On Tue, Oct 26, 2021 at 09:33:15PM +0200, Uladzislau Rezki wrote:
> On Tue, Oct 26, 2021 at 06:28:52PM +0200, Michal Hocko wrote:
> > On Tue 26-10-21 17:48:32, Uladzislau Rezki wrote:
> > > > From: Michal Hocko <mhocko@suse.com>
> > > >
> > > > Dave Chinner has mentioned that some of the xfs code would benefit from
> > > > kvmalloc support for __GFP_NOFAIL because they have allocations that
> > > > cannot fail and they do not fit into a single page.
> > > >
> > > > The larg part of the vmalloc implementation already complies with the
> > > > given gfp flags so there is no work for those to be done. The area
> > > > and page table allocations are an exception to that. Implement a retry
> > > > loop for those.
> > > >
> > > > Add a short sleep before retrying. 1 jiffy is a completely random
> > > > timeout. Ideally the retry would wait for an explicit event - e.g.
> > > > a change to the vmalloc space change if the failure was caused by
> > > > the space fragmentation or depletion. But there are multiple different
> > > > reasons to retry and this could become much more complex. Keep the retry
> > > > simple for now and just sleep to prevent from hogging CPUs.
> > > >
> > > > Signed-off-by: Michal Hocko <mhocko@suse.com>
> > > > ---
> > > >  mm/vmalloc.c | 10 +++++++++-
> > > >  1 file changed, 9 insertions(+), 1 deletion(-)
> > > >
> > > > diff --git a/mm/vmalloc.c b/mm/vmalloc.c
> > > > index c6cc77d2f366..602649919a9d 100644
> > > > --- a/mm/vmalloc.c
> > > > +++ b/mm/vmalloc.c
> > > > @@ -2941,8 +2941,12 @@ static void *__vmalloc_area_node(struct vm_struct *area, gfp_t gfp_mask,
> > > >         else if ((gfp_mask & (__GFP_FS | __GFP_IO)) == 0)
> > > >                 flags = memalloc_noio_save();
> > > >
> > > > -       ret = vmap_pages_range(addr, addr + size, prot, area->pages,
> > > > +       do {
> > > > +               ret = vmap_pages_range(addr, addr + size, prot, area->pages,
> > > >                         page_shift);
> > > > +               if (ret < 0)
> > > > +                       schedule_timeout_uninterruptible(1);
> > > > +       } while ((gfp_mask & __GFP_NOFAIL) && (ret < 0));
> > > >
> > > 
> > > 1.
> > > After that change a below code:
> > > 
> > > <snip>
> > > if (ret < 0) {
> > >     warn_alloc(orig_gfp_mask, NULL,
> > >         "vmalloc error: size %lu, failed to map pages",
> > >         area->nr_pages * PAGE_SIZE);
> > >     goto fail;
> > > }
> > > <snip>
> > > 
> > > does not make any sense anymore.
> > 
> > Why?

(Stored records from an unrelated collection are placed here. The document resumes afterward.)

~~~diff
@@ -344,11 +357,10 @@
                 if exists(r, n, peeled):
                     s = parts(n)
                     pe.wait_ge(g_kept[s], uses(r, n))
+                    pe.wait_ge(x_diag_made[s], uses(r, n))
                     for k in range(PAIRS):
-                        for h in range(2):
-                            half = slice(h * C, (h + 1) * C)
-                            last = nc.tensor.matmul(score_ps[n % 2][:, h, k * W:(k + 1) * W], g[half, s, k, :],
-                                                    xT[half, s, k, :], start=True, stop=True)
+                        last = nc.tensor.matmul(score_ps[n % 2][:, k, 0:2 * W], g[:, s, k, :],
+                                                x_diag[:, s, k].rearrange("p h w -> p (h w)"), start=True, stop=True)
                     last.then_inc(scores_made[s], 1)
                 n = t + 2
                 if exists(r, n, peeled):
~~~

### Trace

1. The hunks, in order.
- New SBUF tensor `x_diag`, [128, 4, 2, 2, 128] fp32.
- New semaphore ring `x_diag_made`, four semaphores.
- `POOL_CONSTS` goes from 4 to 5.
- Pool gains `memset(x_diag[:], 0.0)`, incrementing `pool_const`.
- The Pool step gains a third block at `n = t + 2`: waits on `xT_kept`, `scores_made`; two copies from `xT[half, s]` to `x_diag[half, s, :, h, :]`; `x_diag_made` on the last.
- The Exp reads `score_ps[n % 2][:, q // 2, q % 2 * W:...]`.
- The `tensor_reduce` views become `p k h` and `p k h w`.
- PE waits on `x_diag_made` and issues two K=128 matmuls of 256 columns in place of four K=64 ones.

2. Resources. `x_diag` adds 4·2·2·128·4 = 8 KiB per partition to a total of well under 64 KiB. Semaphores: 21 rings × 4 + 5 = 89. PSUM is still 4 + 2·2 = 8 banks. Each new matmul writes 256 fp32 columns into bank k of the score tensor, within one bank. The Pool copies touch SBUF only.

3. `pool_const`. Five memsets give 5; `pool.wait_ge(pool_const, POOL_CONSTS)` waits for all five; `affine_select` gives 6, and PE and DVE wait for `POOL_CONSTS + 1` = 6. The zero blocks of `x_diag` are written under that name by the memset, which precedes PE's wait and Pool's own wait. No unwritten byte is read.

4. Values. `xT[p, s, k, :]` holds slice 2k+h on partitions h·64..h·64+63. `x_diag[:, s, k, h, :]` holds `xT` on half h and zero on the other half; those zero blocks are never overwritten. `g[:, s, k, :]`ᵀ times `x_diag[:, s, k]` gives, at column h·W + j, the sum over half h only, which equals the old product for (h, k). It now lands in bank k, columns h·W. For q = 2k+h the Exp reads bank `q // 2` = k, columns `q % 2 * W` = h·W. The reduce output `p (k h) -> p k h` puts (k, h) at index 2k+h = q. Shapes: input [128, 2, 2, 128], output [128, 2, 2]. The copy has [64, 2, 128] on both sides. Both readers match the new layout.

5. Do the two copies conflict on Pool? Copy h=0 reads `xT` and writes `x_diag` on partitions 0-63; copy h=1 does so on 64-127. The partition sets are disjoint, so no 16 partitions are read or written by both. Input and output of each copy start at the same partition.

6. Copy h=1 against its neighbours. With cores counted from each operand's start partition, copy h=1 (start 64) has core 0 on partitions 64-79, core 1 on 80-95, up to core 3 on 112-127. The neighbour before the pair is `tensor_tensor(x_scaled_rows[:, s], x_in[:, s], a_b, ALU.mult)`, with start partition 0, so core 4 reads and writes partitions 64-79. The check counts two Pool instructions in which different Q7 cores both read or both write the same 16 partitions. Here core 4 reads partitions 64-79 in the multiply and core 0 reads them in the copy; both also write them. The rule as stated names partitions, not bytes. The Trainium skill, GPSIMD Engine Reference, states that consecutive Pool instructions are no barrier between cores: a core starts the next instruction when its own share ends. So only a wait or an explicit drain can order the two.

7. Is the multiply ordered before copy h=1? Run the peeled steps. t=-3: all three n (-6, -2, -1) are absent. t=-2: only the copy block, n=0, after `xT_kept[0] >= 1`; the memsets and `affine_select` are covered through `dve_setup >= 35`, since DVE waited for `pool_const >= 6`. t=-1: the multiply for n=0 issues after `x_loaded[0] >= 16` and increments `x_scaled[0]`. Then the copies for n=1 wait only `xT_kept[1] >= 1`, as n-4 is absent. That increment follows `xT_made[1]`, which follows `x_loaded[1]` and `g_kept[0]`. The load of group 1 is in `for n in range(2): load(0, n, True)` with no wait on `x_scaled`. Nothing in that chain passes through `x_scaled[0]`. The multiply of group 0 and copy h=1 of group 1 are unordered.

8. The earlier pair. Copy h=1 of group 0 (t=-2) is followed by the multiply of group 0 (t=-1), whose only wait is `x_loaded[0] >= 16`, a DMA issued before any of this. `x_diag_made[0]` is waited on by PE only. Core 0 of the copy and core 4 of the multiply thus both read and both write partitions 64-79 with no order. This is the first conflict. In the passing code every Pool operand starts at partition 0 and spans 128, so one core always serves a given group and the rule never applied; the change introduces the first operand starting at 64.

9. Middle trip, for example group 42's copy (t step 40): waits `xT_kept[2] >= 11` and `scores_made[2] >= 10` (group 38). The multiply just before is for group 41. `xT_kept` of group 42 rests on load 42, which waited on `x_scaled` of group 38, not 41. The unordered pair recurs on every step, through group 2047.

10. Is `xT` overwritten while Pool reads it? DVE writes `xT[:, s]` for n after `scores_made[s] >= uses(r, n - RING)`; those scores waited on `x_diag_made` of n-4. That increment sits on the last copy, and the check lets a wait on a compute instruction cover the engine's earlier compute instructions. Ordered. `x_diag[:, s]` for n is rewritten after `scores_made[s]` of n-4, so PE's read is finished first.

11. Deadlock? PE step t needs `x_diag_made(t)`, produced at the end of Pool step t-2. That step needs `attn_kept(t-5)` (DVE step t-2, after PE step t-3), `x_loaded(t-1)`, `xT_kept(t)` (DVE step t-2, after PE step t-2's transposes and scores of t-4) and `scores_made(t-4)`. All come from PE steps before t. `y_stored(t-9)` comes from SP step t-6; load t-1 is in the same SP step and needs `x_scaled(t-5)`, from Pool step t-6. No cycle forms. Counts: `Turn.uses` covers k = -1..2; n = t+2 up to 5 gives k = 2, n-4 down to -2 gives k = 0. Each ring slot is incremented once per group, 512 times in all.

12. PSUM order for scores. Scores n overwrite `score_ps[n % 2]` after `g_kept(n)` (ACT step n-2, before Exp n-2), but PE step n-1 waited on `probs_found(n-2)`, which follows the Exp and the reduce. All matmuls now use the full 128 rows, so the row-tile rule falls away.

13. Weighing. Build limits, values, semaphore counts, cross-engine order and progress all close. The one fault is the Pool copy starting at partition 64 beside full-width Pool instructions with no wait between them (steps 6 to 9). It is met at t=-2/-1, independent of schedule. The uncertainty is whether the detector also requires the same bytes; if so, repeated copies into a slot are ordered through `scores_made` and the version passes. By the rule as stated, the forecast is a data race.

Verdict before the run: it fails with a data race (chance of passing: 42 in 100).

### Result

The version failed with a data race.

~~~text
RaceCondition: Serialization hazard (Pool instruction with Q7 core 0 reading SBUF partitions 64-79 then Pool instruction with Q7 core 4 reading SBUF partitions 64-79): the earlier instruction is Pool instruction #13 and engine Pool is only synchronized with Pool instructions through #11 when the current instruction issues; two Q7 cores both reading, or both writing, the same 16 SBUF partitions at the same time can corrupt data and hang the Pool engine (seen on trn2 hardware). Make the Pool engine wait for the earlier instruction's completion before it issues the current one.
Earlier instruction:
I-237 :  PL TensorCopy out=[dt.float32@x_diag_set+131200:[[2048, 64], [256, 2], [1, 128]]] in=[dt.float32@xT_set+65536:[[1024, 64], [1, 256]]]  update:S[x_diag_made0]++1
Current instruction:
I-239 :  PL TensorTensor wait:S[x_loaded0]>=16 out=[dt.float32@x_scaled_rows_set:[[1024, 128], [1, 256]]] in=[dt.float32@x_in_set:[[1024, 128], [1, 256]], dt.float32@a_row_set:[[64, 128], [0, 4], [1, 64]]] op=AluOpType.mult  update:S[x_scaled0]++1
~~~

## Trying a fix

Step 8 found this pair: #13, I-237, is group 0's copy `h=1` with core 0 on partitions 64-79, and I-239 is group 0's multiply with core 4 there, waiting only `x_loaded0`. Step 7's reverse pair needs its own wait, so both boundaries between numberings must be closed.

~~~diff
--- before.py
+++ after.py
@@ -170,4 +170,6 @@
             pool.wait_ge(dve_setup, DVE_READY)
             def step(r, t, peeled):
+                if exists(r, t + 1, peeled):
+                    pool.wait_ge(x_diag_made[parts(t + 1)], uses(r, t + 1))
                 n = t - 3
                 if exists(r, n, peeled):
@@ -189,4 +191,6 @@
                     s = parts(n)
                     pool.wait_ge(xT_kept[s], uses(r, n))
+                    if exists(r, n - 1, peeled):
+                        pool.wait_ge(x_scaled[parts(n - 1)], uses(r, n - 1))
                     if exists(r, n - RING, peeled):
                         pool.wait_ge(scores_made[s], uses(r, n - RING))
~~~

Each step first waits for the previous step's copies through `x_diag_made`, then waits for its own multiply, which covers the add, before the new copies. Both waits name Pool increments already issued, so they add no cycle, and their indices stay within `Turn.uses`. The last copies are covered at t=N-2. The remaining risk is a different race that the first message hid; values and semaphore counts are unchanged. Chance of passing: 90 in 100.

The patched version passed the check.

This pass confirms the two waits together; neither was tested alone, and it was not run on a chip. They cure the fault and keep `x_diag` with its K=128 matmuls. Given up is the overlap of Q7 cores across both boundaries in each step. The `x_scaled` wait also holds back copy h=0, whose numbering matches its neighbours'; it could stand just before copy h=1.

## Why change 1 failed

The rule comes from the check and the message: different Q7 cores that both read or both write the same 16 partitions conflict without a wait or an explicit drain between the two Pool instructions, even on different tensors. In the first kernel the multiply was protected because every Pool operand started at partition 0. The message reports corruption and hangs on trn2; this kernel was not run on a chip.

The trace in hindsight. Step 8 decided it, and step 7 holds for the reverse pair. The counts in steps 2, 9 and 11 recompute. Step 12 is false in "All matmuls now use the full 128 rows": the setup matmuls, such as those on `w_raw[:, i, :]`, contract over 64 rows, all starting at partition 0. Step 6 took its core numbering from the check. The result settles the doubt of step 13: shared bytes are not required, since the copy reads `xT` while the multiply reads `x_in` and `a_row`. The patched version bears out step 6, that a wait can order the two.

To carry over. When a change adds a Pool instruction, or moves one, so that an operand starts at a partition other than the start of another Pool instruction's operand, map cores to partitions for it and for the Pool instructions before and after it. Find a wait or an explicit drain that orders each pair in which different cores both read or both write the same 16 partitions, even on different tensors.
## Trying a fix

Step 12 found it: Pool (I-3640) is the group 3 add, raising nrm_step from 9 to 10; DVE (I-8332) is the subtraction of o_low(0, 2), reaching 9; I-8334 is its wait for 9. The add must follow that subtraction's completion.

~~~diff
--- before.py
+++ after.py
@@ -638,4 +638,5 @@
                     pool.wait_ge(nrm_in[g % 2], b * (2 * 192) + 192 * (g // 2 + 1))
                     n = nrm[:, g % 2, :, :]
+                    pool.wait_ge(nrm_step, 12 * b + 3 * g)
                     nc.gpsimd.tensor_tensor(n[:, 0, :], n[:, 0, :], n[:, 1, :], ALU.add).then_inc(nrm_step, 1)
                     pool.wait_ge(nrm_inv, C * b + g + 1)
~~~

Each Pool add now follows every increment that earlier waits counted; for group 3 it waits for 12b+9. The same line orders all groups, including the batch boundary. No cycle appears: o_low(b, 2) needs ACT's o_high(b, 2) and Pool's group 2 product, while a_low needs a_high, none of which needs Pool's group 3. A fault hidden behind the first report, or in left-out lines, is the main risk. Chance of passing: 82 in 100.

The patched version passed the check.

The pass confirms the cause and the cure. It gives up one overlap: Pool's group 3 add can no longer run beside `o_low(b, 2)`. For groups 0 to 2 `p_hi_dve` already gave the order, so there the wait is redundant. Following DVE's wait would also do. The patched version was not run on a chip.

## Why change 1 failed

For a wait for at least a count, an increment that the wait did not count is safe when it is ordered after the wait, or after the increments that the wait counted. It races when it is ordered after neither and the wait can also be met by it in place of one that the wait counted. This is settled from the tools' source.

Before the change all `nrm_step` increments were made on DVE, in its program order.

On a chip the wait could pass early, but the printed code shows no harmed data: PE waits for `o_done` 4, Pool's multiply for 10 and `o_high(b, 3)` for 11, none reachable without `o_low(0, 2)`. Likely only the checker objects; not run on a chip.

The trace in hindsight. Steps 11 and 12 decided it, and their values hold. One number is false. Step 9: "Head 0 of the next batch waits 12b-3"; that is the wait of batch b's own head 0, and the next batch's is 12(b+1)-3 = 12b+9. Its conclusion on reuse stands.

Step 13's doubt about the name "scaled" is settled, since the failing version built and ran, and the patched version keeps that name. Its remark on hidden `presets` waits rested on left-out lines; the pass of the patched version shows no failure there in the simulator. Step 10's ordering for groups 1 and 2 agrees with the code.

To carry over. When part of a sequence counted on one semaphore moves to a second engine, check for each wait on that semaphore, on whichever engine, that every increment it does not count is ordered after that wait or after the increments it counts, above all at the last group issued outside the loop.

Allocations without __GFP_NOFAIL can still fail, no?
> > 
> Right. I meant one thing but wrote slightly differently. In case of
> vmap_pages_range() fails(if __GFP_NOFAIL is set) should we emit any
> warning message? Because either we can recover on a future iteration
> or it stuck there infinitely so a user does not understand what happened.
> From the other hand this is how __GFP_NOFAIL works, hm..
> 
> Another thing, i see that schedule_timeout_uninterruptible(1) is invoked
> for all cases even when __GFP_NOFAIL is not set, in that scenario we do
> not want to wait, instead we should return back to a caller asap. Or am
> i missing something here?
> 
> > > 2.
> > > Can we combine two places where we handle __GFP_NOFAIL into one place?
> > > That would look like as more sorted out.
> > 
> > I have to admit I am not really fluent at vmalloc code so I wanted to
> > make the code as simple as possible. How would I unwind all the allocated
> > memory (already allocated as GFP_NOFAIL) before retrying at
> > __vmalloc_node_range (if that is what you suggest). And isn't that a
> > bit wasteful?
> > 
> > Or did you have anything else in mind?
> >
> It depends on how often all this can fail. But let me double check if
> such combining is easy.
> 
I mean something like below. The idea is to not spread the __GFP_NOFAIL
across the vmalloc file keeping it in one solid place:

<snip>
diff --git a/mm/vmalloc.c b/mm/vmalloc.c
index d77830ff604c..f4b7927e217e 100644
--- a/mm/vmalloc.c
+++ b/mm/vmalloc.c
@@ -2889,8 +2889,14 @@ static void *__vmalloc_area_node(struct vm_struct *area, gfp_t gfp_mask,
 	unsigned long array_size;
 	unsigned int nr_small_pages = size >> PAGE_SHIFT;
 	unsigned int page_order;
+	unsigned long flags;
+	int ret;
 
 	array_size = (unsigned long)nr_small_pages * sizeof(struct page *);
+
+	/*
+	 * This is i do not understand why we do not want to see warning messages.
+	 */
 	gfp_mask |= __GFP_NOWARN;
 	if (!(gfp_mask & (GFP_DMA | GFP_DMA32)))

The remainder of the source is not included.